Chissà cosa si saranno detti, in quell’Agenzia delle entrate di Romano di Lombardia, Luigi Martinelli, il sequestratore, e Carmine Mormandi, il sequestrato, in quelle poche, maledette ore. Hanno la stessa età, sui cinquant’anni, uomini fatti, percorsi diversi eppure complementari: l’uno, piccolo imprenditore con un’azienda di pulizie, l’altro un impiegato, che raccoglieva le tasse. Due pilastri di quella piccola comunità, l’uno a dare lavoro, a produrre profitti, a pagare il dovuto; l’altro, a esigere tributi da devolvere poi in servizi: dovrebbero funzionare così le cose. Hanno funzionato così, è questa la ricchezza sociale di quelle zone. C’è chi – la Lega – ci ha costruito le proprie fortune politiche su questo, rivendicandolo, propugnando la secessione. E c’è – sempre la Lega – chi ha minacciato l’Italia intera, parlando di «trecentomila fucili bergamaschi» pronti a saltare fuori e battersi per la Padania. Ecco, uno è saltato fuori adesso. Ma non si batte per la Padania. Non sa nemmeno bene più se c’è ancora qualcosa per cui valga la pena battersi.
Ha sparato in aria, per fortuna, il fucile padano di Luigi Martinelli. Ma è stato Carmine Mormandi a sprovarlo: quando lo ha visto entrare armato fino ai denti in Agenzia e ordinare a tutti di stare fermi, lui, che lo conosce da una vita e non poteva crederci di trovarselo lì in quelle condizioni, fuori di senno, gli ha detto: «E se non mi siedo, che fai, mi spari?» E quello ha sparato. In aria, per fortuna.
Si conoscono da una vita, Luigi e Carmine, l’uno a entrare in Agenzia a pagare le cartelle esattoriali, a chiedere una qualche deroga, una qualche rateizzazione, l’altro a stare in Agenzia a incassare, a vedere dove si poteva rallentare, dove no. Dovrebbero funzionare così le cose. Hanno funzionato così, in quella zona. Fino a che. Fino a che la crisi ha squarciato tutto, spingendoci a non riconoscerci più l’uno con l’altro, a non riconoscere più noi stessi. C’è chi si chiude in automobile e lascia andare il gas di scarico, chi si attorciglia una corda intorno al collo, chi si versa benzina addosso e si dà fuoco. Quel cretino di Monti ha detto che noi non siamo come la Grecia, che lì i suicidi sono 1715 e i nostri solo trecento. Scusateci, amici greci, scusateci. Perdonateci di avere un capo del governo cretino e volgare. Un becchino che fa la conta dei morti per vedere se stiamo messi meglio o peggio d’altri.
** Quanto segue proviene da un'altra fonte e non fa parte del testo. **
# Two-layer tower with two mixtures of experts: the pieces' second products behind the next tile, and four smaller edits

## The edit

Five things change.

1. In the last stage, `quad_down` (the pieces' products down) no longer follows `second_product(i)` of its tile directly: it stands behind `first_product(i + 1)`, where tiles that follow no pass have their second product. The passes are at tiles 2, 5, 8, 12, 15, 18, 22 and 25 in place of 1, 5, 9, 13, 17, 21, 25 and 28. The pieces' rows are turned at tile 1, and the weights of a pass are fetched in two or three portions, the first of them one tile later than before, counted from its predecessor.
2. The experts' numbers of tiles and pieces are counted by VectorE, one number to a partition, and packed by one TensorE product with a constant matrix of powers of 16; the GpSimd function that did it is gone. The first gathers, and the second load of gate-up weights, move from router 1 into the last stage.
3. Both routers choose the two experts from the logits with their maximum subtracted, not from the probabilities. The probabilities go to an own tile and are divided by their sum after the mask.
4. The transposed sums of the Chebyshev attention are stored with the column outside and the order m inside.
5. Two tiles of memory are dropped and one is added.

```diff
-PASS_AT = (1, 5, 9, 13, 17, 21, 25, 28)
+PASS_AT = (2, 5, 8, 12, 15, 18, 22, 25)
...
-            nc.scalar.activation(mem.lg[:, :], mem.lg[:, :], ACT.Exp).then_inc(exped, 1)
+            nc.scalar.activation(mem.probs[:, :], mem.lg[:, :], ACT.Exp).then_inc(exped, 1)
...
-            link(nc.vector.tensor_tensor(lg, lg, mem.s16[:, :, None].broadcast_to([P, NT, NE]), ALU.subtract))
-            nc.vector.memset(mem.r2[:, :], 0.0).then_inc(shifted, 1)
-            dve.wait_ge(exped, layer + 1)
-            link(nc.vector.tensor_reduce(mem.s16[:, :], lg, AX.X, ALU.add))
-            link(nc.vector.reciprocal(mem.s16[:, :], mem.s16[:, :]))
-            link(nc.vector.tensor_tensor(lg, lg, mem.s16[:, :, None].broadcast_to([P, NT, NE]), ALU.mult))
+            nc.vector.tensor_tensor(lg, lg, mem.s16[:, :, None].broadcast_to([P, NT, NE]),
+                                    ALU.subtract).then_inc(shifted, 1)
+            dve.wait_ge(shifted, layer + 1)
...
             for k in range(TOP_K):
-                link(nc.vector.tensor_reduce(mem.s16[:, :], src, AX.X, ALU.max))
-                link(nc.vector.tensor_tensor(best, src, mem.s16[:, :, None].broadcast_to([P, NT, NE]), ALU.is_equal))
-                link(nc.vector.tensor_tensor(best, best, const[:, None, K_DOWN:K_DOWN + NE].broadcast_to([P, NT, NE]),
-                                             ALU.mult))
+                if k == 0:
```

Chissà che dirà ora Monti. Ci voleva parlare Martinelli. E forse è stato un bene che non ci sia riuscito. Chissà come sarebbe finita. Forse avrebbe sparato davvero, contro Mormandi o contro se stesso. O prima l’una cosa e poi l’altra. Perché tanto, quello che è successo è proprio l’altra faccia dei suicidi che continuano come “morti sul lavoro”.
Dice Michele Lamera, il sindaco di Romano di Lombardia, che la situazione lì «è critica come in tutto il paese, ma non mi aspettavo un gesto del genere». Già, e chi se lo aspettava. Certo, non Carmine Mormandi, da trent’anni ligio impiegato dell’Agenzia delle entrate. Certo, non Tetyana, la sua compagna, a cui Carmine ha potuto telefonare pochi secondi – «Dai, Luigi, fammi chiamare, ti prego», gli avrà detto, e Luigi, che è separato ma non ha una compagna, ha capito –, e probabilmente neppure Martinelli, se lo aspettava.
Già, chissà cosa ci aspetta domani. Quanti altri pomeriggi di follia, mentre tutt’intorno si spianano i fucili delle teste di cuoio, a tirarci giù come cani pazzi.